Now convert an array of size n to a heap with n nodes.

• First map the array to a complete tree of size n.
• A[i] goes to node with label i.
• However, the tree might not be a heap.
• Note only internal (non-leaf) nodes can violate heap property.
• Apply heapify to all internal nodes.
• Heapify in reverse label order.
• Right to left, bottom up.

## Heapsort

• Given an array to sort, first build a heap from the array.
• Remove the root node.
• Place the last, i.e. bottom-most and rightmost node, x, in the root position.
• Heapify x.
• Repeat till heap is empty.

• Lemma 3 Given a heap of height h and a node at depth d, applying heapify to the node takes O(h-d) time.
• Lemma 4 Building a heap of size n takes O(n) time.
• Proof To build the heap, we first heapify all the depth h-1 nodes, then h-2 nodes, etc.
• There are $2^{h-i}$ nodes at depth h-i, and each such node take O(i) time to heapify.
• So the time to heapify all of them is $O(\sum_{i=1}^h i2^{h-i})=O(2^{h+1}-h-2)$.
• Since h=O(logn), it takes O(n) time to build the whole heap.

### Complexity

Heapsort

• Convert array to heap.
• Call heapify n times.
• Repeatedly extract root.
• Call heapify n times.
• Thm Heapsort sorts n numbers in O(nlong) time.
• Proof Converting array to heap takes O(n) time by previous Lemma 4.
• Extracting root and reheapifying takes O(h) = O(logn) time by Lemma 3.
• Reheapify n times in total.
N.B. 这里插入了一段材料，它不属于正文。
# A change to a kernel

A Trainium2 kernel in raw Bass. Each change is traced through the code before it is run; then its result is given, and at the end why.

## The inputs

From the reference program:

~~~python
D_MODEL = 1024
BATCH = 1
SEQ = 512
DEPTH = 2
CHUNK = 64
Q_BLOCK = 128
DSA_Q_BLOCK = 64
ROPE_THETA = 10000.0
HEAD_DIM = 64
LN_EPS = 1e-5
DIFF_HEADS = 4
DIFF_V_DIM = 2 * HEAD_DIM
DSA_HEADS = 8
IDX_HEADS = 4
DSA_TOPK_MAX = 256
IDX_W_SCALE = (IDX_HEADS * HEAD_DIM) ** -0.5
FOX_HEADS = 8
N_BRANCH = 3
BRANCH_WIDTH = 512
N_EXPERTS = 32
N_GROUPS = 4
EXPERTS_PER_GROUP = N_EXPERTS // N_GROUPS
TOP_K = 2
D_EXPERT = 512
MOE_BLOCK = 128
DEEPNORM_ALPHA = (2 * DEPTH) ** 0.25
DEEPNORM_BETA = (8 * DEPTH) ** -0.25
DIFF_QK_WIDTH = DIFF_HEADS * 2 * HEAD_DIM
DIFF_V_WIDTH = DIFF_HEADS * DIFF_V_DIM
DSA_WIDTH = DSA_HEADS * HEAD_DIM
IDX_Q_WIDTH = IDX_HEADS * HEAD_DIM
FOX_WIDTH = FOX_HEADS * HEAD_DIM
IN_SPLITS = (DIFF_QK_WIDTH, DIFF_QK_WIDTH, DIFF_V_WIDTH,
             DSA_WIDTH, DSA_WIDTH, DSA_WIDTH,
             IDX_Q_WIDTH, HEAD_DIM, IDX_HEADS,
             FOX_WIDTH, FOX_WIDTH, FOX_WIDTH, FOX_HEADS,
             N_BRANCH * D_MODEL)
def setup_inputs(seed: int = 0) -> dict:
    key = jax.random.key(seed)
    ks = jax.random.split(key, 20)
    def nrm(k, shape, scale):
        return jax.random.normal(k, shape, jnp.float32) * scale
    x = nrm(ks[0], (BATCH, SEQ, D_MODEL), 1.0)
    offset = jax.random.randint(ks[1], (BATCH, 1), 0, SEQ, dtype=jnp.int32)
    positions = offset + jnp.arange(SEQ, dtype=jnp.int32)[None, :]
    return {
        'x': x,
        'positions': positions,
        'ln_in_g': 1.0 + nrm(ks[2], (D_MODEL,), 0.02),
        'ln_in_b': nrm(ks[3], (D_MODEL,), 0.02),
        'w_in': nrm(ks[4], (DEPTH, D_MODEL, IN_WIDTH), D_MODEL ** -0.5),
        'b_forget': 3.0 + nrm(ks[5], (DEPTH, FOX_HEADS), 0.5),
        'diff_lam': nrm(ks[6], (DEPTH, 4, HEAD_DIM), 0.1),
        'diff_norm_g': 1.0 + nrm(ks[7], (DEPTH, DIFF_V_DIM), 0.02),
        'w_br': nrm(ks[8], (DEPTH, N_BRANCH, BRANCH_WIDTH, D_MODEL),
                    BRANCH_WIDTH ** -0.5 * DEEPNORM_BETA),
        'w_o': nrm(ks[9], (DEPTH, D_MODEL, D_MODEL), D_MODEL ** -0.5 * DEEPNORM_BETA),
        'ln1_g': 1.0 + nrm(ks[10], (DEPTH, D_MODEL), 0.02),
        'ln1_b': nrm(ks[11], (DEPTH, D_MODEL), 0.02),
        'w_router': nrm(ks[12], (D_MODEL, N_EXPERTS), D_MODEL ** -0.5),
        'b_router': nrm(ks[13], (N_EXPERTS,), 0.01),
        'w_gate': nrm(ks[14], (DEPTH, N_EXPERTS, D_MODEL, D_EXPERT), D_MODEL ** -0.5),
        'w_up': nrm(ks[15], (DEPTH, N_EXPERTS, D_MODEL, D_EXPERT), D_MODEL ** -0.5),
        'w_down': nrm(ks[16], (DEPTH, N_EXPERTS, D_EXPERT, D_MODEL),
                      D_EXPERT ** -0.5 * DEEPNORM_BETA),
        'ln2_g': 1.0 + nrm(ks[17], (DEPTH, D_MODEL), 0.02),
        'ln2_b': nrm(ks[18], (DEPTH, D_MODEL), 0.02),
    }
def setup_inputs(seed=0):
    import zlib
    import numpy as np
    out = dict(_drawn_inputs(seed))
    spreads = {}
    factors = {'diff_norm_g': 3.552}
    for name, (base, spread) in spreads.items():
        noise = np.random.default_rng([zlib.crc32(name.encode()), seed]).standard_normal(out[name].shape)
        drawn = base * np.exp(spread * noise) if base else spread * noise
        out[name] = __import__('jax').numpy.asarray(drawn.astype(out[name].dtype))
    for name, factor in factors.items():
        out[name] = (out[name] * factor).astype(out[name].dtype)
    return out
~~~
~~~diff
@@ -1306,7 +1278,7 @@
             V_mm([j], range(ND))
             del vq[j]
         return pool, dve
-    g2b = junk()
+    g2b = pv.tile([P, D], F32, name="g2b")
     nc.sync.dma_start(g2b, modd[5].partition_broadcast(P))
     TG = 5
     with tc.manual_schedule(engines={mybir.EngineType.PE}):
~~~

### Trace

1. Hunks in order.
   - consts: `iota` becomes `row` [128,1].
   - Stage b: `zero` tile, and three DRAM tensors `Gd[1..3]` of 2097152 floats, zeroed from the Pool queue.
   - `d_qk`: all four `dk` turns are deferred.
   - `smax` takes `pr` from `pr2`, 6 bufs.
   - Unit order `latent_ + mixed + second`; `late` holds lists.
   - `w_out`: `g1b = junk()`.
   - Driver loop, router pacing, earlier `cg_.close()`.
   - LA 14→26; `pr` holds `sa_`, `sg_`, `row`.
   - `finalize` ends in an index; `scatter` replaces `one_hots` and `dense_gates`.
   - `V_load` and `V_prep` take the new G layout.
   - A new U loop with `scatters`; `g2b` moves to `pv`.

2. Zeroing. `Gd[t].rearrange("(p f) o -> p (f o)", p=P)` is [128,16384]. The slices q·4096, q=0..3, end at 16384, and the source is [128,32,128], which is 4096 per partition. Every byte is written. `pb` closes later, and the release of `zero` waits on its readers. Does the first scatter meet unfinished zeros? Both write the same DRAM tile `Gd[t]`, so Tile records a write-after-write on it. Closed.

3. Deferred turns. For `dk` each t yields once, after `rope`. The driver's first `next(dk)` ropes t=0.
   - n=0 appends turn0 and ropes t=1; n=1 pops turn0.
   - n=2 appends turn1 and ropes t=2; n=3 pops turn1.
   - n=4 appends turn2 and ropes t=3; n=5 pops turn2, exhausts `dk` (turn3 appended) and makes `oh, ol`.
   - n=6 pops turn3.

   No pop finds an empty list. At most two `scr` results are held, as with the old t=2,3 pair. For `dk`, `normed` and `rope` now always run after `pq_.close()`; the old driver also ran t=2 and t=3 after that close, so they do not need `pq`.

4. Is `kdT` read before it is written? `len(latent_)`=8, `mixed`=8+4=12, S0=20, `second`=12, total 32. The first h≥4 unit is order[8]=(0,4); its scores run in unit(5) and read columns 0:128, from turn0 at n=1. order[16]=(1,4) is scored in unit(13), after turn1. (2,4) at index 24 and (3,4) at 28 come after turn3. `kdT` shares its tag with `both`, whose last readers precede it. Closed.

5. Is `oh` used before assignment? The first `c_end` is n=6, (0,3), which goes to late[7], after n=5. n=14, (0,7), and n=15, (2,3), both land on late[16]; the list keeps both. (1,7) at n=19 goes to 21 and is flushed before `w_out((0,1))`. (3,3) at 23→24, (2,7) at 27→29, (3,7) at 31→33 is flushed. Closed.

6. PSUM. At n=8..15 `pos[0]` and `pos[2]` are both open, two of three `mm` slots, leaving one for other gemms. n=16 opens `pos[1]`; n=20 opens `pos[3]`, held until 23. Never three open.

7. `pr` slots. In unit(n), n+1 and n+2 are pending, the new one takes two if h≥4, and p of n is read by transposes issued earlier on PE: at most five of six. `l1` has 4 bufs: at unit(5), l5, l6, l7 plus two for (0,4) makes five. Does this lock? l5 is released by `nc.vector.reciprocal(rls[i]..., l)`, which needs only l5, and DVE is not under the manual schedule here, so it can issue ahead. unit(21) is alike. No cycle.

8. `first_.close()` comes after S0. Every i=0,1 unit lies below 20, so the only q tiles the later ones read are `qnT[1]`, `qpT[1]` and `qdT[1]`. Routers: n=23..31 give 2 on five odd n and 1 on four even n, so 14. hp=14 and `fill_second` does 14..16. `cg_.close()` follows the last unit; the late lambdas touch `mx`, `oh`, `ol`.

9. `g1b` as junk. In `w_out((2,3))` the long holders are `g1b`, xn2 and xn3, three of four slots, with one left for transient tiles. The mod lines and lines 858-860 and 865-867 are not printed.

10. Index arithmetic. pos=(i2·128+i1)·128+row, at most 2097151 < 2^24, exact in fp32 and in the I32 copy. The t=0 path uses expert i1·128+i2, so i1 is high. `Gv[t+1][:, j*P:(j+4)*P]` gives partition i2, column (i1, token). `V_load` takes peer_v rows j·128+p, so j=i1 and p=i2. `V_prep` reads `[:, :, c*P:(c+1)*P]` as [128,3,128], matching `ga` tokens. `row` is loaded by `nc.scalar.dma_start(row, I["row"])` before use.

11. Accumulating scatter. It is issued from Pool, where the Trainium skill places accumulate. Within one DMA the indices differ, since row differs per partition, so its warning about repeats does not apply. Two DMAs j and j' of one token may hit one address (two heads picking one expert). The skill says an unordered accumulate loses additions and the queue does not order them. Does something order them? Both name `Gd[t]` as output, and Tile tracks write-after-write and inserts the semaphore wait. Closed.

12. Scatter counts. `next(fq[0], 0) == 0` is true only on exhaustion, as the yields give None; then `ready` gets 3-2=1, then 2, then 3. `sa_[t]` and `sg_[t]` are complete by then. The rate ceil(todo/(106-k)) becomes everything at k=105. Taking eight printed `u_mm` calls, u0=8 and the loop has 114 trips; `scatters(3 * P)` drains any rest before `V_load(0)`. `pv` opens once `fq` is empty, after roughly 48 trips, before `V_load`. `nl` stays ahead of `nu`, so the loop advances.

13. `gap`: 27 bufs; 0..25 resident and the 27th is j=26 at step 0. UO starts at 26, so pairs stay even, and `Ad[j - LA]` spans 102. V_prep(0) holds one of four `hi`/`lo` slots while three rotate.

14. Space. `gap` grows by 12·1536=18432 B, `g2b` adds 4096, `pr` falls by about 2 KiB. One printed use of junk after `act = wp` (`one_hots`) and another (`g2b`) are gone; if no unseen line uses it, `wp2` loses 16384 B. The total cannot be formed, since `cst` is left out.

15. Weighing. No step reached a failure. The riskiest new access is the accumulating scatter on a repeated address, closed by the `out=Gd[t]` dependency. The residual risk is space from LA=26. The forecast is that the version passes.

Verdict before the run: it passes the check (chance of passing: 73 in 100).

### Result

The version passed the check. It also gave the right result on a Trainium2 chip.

So overall time is O(n) + O(nlogn) = O(nlogn).

### Comparison

• Quicksort generally a little faster than mergesort, and uses less memory.
• Heapsort is generally slower than others on processors due to cache effects.
• Cache is a small bit of on-chip memory.
• Cache is up to 100X faster to access than main memory.
• Most memory accesses can be served from cache if algorithm reads data in a regular (e.g. sequential) way.
• Heap operations access memory in a random way, causing expensive cache misses.
• Mergesort and quicksort, due to divide and conquer structure, have good locality of reference, i.e. many cache hits.
• Mergesort and quicksort can be parallelized. It’s not clear how to parallelize heapsort.
• However, heaps have many other uses, e.g. priority queues for shortest paths and MSTs.